1.) The servers in question are located in two tier 1 datacenters with great, wide internet pipes.

2.) If we RDP onto servers in Data Center #1, we can run SpeedTest.NET test and get hundreds of meg down/up

3.) If we download a CentOS ISO image (basically a big file) on a server, we can get between 6 - 20 Megabytes/sec bandwidth

4.) If we connect to a web server we run on a FreeBSD 9.0 server (also in the data center) from another datacenter (so, freebsd in dc #1, windows server in dc #2) and download a big file (100s of MB) we also get great performance. (again, many megabytes/sec)

5.) If we connect from a server in DC #1 to another windows server in DC #1 we get awesome performance (nearly 1gb/sec).

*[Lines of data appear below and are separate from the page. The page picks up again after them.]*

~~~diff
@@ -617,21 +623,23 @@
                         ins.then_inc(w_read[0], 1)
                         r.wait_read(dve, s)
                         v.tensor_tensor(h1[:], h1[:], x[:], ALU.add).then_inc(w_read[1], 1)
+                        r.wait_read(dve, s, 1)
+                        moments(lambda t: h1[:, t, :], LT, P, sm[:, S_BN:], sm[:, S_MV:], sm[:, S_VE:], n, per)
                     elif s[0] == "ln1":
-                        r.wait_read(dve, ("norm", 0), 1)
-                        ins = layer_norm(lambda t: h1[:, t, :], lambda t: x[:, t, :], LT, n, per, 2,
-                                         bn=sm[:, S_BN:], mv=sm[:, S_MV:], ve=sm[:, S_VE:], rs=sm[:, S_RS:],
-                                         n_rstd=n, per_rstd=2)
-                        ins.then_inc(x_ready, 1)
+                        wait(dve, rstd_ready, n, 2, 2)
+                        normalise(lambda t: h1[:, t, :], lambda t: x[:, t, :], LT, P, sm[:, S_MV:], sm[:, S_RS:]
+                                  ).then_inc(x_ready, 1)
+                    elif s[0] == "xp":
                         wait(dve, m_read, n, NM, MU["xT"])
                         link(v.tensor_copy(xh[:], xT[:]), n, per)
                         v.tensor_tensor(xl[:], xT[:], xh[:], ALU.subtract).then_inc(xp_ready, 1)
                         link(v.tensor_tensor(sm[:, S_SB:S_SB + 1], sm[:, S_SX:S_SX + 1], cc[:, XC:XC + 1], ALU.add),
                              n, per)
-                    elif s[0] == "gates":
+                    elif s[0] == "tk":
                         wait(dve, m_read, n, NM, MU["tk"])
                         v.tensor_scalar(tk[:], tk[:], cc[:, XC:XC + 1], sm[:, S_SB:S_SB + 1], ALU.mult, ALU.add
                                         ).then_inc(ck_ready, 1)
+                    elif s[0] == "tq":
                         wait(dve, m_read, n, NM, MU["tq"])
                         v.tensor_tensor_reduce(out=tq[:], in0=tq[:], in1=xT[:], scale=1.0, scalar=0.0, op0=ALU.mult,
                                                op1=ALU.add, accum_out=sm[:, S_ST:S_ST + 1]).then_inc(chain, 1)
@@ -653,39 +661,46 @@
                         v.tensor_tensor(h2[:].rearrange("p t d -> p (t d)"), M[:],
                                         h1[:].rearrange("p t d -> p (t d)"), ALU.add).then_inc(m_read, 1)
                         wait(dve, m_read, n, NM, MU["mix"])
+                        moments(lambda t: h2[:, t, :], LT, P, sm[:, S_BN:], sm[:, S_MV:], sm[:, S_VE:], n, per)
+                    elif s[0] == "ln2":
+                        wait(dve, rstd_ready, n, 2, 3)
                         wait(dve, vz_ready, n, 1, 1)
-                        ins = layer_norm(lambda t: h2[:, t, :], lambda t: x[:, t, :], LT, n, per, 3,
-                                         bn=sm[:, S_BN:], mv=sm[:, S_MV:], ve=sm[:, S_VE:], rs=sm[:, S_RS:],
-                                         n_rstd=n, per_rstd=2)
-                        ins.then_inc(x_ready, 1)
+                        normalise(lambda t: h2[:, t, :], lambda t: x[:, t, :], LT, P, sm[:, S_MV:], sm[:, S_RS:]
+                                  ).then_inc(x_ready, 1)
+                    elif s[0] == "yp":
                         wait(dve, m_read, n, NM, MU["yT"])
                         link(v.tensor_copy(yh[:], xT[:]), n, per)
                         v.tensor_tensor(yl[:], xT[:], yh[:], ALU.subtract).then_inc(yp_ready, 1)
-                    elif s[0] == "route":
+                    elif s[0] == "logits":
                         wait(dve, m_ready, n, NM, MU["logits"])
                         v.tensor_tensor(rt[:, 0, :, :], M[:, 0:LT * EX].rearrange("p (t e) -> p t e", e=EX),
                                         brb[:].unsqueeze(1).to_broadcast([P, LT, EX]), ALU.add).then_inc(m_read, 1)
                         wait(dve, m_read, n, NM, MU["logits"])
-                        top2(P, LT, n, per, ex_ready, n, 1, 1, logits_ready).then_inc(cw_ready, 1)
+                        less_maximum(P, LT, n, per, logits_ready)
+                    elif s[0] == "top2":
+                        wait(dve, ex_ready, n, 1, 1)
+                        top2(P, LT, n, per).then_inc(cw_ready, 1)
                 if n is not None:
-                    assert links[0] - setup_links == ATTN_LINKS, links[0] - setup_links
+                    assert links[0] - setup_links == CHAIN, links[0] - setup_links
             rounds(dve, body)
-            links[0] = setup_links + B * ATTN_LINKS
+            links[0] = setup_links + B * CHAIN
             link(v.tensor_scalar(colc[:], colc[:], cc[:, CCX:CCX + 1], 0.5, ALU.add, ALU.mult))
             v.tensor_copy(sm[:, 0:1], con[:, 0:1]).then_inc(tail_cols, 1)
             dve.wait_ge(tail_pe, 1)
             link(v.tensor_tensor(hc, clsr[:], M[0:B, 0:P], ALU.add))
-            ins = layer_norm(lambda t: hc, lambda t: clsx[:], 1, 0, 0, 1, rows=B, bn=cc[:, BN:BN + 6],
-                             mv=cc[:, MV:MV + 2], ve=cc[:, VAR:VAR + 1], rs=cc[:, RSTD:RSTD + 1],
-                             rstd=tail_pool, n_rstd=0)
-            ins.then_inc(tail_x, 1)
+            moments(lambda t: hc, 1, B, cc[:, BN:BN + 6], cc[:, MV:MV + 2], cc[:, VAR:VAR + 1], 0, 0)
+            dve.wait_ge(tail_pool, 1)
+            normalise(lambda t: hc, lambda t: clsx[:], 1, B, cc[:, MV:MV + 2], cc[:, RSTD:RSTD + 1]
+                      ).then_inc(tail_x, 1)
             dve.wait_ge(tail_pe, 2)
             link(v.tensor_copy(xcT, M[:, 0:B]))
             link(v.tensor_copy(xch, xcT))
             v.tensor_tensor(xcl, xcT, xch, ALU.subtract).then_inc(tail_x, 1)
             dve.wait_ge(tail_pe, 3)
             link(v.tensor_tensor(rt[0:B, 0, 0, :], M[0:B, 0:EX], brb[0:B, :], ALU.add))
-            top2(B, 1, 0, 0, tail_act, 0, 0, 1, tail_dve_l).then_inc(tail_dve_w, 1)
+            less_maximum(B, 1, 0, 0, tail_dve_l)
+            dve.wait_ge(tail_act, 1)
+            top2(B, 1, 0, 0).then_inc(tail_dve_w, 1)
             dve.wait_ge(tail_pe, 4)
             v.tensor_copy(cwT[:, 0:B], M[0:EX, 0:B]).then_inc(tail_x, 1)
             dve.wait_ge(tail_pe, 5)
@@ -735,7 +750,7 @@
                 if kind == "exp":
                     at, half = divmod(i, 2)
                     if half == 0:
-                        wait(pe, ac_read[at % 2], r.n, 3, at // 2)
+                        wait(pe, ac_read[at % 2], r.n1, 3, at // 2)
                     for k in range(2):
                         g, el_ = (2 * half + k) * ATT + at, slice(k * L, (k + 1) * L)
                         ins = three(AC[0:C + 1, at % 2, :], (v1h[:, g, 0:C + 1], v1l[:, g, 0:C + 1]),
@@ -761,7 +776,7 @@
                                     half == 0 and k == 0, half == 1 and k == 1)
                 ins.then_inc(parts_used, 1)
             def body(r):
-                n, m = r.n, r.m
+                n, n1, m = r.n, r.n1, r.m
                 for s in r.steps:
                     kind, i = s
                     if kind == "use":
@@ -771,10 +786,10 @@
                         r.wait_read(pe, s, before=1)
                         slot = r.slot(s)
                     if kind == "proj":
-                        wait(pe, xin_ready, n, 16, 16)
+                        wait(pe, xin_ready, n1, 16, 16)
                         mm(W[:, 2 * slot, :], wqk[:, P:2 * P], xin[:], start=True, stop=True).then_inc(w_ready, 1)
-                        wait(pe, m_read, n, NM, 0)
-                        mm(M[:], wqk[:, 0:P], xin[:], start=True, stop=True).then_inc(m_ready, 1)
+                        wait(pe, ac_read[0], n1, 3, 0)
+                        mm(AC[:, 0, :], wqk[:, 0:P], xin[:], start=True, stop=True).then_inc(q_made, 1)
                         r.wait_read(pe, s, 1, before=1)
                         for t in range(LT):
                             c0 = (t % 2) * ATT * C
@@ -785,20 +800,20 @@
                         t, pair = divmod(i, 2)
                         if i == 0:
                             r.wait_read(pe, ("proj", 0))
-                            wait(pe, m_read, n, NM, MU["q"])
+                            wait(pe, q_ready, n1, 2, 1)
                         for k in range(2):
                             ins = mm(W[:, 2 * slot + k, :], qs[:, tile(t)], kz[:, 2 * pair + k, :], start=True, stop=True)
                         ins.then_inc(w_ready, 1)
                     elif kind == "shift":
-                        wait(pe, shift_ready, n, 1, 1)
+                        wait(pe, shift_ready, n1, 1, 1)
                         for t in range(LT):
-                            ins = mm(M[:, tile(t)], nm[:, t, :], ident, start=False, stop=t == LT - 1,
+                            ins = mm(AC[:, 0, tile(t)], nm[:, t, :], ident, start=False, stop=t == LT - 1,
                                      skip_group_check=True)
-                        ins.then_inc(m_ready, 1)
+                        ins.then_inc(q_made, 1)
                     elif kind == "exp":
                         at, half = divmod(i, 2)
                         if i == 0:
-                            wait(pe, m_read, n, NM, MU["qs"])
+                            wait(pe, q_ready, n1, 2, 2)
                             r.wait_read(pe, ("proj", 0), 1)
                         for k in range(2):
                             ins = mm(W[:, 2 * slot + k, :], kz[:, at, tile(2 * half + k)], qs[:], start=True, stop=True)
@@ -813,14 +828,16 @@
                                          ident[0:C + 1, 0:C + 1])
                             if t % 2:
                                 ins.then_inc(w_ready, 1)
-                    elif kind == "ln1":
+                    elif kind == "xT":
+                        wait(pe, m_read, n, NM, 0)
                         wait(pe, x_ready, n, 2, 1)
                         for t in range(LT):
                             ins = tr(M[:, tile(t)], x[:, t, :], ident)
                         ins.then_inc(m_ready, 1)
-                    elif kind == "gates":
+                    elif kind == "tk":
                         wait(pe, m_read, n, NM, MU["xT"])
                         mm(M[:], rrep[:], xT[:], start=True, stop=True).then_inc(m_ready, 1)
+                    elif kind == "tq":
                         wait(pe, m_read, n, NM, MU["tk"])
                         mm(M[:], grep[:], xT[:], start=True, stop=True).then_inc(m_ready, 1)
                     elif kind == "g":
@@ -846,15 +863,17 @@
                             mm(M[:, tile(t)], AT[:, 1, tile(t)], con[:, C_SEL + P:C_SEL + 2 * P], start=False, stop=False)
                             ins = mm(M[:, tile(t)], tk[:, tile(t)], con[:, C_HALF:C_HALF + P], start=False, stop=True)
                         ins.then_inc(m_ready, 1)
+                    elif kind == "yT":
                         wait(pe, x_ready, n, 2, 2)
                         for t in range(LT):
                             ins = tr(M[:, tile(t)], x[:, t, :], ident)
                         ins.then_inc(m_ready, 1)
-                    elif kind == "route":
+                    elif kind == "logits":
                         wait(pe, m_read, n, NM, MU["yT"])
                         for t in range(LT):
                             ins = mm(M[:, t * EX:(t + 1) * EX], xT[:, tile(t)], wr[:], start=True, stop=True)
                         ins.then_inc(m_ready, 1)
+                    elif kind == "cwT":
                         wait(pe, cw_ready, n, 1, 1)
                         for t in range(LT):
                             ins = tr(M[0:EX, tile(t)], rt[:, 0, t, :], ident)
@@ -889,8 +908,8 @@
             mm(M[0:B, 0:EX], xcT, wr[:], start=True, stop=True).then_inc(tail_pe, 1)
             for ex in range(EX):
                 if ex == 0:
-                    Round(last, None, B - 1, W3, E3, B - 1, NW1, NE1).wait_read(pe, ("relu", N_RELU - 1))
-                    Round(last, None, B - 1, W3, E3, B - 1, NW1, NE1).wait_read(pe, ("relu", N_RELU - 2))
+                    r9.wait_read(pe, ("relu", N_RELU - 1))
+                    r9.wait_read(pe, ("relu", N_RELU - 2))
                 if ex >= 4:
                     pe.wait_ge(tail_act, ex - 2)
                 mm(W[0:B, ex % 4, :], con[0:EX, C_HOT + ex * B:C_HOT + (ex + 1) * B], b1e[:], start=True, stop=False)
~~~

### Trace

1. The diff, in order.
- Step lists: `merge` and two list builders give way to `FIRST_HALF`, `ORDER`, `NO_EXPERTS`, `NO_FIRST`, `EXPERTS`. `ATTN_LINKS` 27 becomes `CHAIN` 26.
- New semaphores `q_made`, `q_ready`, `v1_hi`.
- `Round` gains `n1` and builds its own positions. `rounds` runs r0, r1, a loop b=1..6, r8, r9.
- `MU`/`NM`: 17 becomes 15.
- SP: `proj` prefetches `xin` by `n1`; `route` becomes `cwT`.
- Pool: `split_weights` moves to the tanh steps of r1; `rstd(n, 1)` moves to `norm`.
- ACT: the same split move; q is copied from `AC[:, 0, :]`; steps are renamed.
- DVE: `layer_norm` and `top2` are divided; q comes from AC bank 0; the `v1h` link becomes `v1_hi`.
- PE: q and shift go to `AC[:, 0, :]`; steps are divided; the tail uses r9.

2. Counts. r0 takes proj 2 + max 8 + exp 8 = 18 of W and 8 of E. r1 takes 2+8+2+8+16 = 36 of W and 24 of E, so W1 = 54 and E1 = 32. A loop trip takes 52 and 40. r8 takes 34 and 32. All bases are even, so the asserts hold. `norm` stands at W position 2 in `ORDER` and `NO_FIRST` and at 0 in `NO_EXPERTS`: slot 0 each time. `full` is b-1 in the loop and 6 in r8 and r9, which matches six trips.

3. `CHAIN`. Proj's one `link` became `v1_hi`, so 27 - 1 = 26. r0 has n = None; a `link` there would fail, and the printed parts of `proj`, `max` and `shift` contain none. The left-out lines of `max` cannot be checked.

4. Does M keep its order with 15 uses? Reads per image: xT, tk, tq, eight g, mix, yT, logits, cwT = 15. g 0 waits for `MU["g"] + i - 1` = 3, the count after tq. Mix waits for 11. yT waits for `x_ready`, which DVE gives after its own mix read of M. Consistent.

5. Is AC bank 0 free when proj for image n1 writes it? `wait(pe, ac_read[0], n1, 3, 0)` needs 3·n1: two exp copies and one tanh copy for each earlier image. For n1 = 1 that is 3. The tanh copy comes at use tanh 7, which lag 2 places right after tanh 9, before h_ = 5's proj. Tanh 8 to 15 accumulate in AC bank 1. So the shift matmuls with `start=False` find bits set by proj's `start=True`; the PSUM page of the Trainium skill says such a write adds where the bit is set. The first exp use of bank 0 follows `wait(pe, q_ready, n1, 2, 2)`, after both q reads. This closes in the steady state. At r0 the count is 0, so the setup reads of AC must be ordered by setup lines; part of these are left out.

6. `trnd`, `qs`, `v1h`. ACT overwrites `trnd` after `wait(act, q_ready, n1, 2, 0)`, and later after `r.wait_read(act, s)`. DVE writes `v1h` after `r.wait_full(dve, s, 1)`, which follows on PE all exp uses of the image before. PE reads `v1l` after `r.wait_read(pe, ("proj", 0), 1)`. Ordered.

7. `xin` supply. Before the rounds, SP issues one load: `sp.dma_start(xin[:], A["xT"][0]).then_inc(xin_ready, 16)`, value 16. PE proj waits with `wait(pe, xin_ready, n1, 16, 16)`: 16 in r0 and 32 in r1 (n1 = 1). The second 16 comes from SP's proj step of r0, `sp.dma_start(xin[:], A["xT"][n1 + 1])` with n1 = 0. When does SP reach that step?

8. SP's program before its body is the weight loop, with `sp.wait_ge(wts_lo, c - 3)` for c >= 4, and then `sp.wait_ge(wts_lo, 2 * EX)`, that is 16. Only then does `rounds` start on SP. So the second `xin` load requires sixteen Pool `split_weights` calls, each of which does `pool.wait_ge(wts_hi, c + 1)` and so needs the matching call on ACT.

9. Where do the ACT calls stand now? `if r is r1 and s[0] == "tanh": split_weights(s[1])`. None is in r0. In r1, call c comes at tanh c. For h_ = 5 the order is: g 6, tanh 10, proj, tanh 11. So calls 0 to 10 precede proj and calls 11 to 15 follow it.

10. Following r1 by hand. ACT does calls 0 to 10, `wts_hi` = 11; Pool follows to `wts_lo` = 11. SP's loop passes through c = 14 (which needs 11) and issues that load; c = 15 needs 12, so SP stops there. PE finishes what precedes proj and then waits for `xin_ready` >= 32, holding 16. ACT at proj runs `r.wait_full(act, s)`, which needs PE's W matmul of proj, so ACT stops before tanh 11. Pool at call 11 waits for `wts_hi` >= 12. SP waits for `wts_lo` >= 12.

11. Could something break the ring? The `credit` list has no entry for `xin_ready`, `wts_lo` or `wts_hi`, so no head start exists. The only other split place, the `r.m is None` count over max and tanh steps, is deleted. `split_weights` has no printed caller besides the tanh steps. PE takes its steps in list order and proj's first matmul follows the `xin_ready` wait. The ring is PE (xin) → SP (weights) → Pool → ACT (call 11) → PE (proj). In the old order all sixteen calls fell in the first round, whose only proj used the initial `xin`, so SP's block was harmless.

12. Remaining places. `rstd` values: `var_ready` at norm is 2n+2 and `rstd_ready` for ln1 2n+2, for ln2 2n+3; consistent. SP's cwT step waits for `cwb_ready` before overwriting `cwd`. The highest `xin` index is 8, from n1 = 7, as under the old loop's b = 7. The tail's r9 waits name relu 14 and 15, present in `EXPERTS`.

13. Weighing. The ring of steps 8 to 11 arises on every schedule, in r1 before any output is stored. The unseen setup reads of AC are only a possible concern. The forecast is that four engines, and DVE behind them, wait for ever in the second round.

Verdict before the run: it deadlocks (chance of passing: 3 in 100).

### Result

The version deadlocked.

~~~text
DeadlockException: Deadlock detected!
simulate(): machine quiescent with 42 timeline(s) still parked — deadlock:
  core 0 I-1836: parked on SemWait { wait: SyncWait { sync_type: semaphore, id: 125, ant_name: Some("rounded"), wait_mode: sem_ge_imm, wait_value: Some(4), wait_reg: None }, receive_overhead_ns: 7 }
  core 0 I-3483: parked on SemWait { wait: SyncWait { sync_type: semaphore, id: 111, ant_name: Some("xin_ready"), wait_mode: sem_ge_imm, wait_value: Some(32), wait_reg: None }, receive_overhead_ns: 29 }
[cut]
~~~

6.) If we connect from a windows server box in DC#1 to a windows server box in DC#2 we get ~450 kilobytes/sec (really poor throughput). but we can open multiple browsers/windows and download as many times as we want (simultaneously) and still get exactly the same 450 kb/sec.

  1. We ran NTTTCP and a windows port of netperf between windows servers in DC#1 and DC#2 and, in every case we can find, we get the same throughput (~450 kb/sec) on each download.

8.) We ran a whole bunch of other tests that allow us to conclusively eliminate firewalls etc. as the source of our issue (also, see test 4, as the FreeBSD server is communicating though the same [hardware] stack as the windows servers...)

We tried disabling the TCP window scaling on a pair of windows servers to no effect.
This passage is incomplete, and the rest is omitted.